*Data in this exercise:*

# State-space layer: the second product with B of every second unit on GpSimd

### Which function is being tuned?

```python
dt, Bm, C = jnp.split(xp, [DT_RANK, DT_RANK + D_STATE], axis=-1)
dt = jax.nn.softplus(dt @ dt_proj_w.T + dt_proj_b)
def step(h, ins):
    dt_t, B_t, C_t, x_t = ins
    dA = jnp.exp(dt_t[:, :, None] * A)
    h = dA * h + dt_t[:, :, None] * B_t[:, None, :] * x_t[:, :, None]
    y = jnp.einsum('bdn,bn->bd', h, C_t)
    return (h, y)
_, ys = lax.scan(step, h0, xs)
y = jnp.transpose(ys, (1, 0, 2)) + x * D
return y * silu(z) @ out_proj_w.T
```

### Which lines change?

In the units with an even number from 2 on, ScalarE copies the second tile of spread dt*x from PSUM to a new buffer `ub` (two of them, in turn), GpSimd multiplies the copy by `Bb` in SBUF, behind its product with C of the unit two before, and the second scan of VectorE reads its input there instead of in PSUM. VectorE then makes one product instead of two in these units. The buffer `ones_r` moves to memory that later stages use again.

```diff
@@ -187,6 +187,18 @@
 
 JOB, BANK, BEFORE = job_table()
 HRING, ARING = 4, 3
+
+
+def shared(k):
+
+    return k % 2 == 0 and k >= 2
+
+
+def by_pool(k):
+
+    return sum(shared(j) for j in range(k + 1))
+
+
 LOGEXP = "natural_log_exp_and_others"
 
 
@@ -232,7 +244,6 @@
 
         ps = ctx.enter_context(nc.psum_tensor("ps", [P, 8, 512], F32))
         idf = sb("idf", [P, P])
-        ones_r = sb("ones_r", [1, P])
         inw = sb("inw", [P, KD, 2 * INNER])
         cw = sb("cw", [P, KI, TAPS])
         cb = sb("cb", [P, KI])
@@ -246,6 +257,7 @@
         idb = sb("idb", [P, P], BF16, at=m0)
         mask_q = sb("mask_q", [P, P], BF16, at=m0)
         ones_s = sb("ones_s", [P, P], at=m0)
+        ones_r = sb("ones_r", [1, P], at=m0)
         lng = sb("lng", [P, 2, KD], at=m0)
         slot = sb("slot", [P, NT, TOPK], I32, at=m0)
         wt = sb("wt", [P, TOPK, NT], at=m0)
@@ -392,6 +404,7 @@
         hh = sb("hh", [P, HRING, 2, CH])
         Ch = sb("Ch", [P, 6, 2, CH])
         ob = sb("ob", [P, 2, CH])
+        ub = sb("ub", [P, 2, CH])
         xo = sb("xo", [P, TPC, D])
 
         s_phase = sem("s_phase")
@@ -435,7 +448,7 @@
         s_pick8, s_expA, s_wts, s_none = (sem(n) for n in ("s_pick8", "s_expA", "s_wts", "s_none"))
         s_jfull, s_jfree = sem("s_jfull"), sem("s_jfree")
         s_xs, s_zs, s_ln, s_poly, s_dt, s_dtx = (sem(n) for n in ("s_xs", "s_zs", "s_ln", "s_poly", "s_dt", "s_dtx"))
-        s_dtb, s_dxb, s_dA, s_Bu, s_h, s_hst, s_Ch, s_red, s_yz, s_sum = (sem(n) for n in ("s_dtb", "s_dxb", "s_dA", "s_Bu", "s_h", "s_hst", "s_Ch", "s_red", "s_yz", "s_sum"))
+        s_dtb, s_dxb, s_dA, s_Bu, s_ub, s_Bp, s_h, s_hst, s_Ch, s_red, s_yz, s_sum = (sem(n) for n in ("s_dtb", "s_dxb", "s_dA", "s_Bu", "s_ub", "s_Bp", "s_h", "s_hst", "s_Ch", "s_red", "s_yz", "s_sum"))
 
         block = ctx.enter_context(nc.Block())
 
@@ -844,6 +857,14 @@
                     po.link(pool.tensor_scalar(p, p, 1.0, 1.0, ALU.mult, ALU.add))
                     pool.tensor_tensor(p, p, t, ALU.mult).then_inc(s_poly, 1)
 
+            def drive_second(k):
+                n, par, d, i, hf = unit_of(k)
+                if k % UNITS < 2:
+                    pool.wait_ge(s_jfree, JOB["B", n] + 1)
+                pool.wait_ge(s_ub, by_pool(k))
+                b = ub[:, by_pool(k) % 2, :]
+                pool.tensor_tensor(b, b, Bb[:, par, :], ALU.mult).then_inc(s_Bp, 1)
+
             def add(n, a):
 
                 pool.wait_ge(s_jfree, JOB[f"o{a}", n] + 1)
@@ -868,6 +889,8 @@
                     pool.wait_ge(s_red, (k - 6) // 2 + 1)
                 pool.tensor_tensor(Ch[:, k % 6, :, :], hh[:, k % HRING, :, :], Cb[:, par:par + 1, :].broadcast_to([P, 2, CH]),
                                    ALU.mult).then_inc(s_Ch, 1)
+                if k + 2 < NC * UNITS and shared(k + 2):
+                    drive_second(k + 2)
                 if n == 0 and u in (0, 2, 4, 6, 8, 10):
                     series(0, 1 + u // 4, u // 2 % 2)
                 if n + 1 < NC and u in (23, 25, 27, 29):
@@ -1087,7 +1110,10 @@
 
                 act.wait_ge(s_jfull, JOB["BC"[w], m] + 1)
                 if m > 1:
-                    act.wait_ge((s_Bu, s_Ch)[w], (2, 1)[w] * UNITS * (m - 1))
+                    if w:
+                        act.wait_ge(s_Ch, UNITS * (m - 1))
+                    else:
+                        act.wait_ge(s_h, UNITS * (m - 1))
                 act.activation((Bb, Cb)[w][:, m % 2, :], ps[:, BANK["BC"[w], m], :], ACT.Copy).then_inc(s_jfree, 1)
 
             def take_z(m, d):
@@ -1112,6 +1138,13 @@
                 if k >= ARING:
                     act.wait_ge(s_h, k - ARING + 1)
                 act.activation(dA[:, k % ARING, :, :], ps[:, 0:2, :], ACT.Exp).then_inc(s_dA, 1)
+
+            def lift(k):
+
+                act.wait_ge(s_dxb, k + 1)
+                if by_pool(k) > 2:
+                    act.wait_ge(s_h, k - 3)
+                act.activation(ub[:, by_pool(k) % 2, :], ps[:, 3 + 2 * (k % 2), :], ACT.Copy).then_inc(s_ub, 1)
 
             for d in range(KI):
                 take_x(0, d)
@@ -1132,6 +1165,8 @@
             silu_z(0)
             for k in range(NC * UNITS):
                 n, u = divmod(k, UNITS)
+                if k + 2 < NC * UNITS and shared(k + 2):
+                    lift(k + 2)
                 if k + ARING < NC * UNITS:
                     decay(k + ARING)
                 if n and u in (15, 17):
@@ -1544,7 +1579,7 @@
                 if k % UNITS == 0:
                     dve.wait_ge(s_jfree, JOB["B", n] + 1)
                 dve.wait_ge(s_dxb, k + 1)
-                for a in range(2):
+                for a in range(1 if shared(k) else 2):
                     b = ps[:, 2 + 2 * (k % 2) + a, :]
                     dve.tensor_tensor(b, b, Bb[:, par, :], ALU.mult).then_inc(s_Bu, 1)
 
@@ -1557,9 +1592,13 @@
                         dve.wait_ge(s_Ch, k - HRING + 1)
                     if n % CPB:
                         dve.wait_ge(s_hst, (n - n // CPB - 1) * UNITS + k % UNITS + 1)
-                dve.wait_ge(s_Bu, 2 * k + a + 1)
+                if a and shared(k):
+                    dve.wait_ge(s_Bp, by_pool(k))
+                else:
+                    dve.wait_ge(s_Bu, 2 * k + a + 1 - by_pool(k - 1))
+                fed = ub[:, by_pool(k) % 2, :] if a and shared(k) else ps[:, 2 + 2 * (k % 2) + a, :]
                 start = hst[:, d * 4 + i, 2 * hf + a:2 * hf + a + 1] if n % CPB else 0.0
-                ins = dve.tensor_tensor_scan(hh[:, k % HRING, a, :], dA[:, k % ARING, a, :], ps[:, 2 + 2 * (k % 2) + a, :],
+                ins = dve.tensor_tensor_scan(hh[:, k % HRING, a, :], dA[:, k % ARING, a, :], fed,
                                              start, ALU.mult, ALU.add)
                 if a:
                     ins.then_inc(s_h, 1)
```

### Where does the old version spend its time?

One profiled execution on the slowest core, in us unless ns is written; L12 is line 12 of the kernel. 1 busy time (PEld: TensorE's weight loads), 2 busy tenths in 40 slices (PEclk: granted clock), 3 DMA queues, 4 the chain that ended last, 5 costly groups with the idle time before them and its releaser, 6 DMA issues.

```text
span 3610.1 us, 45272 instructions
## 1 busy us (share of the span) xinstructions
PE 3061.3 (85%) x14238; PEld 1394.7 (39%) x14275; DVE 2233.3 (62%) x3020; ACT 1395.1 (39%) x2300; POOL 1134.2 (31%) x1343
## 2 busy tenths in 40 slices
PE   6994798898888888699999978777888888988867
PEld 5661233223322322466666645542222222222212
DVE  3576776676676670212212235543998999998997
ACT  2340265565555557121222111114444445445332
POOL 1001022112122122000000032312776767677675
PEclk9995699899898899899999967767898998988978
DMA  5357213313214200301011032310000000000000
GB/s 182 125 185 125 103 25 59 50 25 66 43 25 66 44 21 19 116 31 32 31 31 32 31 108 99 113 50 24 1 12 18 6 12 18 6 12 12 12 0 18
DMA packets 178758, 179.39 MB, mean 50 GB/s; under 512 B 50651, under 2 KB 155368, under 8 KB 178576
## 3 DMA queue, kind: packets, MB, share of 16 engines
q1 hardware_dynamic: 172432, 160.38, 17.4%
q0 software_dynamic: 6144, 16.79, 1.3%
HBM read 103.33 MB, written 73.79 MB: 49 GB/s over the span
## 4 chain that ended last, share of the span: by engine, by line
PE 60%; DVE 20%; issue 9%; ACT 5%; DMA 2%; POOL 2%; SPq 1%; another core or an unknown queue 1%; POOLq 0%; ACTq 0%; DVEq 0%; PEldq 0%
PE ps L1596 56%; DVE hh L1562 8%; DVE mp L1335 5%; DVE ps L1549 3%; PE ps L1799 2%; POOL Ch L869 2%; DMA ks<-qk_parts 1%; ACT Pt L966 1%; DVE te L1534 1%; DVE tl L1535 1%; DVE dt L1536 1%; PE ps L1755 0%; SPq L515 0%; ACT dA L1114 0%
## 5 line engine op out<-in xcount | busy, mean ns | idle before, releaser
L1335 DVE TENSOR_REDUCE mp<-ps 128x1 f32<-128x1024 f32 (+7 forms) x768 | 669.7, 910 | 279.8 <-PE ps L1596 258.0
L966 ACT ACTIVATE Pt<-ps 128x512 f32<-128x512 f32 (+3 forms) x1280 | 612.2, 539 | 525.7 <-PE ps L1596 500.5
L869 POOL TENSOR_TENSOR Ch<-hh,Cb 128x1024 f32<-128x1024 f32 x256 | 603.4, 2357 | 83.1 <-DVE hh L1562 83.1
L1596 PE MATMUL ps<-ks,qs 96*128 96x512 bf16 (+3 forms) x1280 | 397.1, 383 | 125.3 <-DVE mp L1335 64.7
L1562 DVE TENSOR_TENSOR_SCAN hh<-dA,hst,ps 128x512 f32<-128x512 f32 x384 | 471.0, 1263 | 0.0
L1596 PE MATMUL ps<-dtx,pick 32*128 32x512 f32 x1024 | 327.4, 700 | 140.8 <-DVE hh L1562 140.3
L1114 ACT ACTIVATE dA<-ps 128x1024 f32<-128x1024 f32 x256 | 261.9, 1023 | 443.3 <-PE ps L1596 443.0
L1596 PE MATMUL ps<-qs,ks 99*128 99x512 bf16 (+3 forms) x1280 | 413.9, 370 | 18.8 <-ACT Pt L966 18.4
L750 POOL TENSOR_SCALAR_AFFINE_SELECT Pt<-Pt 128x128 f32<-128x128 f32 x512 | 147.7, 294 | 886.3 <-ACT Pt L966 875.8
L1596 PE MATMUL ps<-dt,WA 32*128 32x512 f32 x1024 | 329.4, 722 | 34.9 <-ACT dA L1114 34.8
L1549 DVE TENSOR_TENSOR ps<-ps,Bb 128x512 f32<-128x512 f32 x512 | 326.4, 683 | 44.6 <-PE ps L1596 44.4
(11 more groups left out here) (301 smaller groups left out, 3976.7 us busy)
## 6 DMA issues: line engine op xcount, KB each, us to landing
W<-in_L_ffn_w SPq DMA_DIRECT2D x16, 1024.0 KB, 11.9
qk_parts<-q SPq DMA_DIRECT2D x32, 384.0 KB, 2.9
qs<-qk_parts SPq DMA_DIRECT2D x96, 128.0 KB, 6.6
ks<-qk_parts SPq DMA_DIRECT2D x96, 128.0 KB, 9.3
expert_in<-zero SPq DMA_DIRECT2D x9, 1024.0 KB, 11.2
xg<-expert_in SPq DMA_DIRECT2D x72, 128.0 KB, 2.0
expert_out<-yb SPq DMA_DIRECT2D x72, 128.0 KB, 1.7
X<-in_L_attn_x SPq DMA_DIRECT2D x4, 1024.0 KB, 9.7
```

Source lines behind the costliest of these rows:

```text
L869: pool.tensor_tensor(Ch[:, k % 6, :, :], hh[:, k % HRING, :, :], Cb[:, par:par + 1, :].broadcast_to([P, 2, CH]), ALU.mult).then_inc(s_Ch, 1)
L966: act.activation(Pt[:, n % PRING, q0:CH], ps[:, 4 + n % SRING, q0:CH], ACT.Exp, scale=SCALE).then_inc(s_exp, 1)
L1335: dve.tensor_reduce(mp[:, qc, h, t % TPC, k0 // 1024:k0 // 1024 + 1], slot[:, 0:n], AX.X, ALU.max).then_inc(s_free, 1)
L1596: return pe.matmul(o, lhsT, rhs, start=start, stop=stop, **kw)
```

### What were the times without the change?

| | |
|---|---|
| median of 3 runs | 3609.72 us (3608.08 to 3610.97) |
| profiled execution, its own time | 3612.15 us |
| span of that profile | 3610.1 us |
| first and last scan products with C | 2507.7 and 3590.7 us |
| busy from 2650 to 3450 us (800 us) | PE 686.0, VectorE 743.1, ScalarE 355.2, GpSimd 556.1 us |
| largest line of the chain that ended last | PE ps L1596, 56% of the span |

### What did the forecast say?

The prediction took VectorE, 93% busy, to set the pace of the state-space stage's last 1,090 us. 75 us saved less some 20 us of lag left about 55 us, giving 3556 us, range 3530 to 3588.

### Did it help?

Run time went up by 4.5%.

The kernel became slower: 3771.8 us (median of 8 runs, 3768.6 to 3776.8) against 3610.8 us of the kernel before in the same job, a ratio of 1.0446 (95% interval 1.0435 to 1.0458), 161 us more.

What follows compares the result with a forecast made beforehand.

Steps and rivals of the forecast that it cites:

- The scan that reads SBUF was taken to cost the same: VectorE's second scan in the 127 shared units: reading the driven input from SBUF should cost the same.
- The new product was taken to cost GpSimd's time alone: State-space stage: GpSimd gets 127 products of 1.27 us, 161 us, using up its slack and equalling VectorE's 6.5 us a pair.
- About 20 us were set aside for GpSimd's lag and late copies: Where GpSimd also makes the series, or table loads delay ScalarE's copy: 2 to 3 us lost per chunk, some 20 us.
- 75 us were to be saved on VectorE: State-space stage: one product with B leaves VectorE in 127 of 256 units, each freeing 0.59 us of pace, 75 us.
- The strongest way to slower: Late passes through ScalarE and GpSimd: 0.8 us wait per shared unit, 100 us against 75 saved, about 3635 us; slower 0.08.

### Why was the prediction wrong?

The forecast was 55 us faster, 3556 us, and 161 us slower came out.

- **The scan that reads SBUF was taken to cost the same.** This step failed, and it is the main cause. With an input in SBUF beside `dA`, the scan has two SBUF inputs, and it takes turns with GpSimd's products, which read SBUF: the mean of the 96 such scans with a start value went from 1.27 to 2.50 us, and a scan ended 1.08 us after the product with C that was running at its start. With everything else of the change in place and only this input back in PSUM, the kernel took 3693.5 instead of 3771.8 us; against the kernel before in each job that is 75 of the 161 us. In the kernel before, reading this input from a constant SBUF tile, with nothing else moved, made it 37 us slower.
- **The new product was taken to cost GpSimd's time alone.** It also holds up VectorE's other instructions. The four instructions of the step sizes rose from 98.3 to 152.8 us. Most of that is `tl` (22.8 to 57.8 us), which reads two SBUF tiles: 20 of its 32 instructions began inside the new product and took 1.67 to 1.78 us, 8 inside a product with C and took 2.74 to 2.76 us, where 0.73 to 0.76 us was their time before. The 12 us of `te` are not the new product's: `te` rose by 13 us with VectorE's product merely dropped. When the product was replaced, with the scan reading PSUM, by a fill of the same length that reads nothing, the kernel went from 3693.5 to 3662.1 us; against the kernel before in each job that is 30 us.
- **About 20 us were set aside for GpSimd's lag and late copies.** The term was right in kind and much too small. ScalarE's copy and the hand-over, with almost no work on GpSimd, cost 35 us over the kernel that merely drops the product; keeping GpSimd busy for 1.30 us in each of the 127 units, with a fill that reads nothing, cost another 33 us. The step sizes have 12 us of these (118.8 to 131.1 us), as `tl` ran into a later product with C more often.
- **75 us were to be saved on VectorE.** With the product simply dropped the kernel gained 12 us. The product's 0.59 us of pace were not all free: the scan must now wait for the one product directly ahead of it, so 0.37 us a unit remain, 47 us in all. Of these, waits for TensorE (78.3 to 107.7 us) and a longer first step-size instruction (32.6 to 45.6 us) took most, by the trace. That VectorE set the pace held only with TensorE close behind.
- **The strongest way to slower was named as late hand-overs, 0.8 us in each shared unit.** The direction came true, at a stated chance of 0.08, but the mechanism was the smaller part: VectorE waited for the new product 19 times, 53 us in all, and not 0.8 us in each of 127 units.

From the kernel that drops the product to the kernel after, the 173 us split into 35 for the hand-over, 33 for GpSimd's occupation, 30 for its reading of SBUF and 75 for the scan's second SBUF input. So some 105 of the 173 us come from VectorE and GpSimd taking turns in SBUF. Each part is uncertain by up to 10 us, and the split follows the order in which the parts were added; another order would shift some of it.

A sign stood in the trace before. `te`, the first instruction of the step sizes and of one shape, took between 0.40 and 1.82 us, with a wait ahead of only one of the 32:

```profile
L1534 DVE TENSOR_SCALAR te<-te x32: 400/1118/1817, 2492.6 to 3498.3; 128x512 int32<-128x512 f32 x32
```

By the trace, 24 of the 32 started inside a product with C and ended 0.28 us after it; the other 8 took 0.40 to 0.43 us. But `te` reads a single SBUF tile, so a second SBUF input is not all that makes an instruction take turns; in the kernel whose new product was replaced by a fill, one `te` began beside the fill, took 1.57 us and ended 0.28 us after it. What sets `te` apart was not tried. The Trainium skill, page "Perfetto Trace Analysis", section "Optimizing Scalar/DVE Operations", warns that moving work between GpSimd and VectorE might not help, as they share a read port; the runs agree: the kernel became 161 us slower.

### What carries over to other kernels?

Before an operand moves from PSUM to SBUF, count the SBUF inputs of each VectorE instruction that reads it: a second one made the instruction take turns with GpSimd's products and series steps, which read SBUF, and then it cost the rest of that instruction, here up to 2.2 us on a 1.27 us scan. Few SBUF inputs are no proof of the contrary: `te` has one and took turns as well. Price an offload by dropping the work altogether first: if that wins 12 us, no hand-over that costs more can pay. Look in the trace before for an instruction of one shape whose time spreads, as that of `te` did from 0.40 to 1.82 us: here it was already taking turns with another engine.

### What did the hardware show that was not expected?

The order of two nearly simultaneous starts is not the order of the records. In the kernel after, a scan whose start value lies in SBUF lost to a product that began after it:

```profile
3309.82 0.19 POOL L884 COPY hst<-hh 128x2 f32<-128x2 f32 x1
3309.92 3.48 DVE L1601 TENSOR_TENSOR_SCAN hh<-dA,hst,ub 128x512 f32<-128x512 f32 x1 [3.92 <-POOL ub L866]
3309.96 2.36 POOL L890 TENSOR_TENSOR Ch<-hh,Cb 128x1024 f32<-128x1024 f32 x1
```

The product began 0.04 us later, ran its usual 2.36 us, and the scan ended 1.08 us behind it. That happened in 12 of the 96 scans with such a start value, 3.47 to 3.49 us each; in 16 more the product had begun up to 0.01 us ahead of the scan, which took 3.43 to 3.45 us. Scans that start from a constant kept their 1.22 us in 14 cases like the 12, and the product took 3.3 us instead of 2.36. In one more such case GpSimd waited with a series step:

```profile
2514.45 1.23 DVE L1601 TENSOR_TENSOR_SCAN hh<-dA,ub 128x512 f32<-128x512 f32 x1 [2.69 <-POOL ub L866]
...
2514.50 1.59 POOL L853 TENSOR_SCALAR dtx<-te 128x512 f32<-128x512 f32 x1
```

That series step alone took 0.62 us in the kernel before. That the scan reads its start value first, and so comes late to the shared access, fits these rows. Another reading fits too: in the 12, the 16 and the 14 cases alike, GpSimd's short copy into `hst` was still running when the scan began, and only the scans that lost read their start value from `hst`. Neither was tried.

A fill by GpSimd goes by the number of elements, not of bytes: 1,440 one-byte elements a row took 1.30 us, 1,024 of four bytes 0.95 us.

*Problem details:* Which lines in the listing above hold the word "ARING"? Show each of them.

*Problem solution:*
 HRING, ARING = 4, 3
                 if k >= ARING:
                     act.wait_ge(s_h, k - ARING + 1)
                 act.activation(dA[:, k % ARING, :, :], ps[:, 0:2, :], ACT.Exp).then_inc(s_dA, 1)
                 if k + ARING < NC * UNITS:
                     decay(k + ARING)
-                ins = dve.tensor_tensor_scan(hh[:, k % HRING, a, :], dA[:, k % ARING, a, :], ps[:, 2 + 2 * (k % 2) + a, :],
+                ins = dve.tensor_tensor_scan(hh[:, k % HRING, a, :], dA[:, k % ARING, a, :], fed,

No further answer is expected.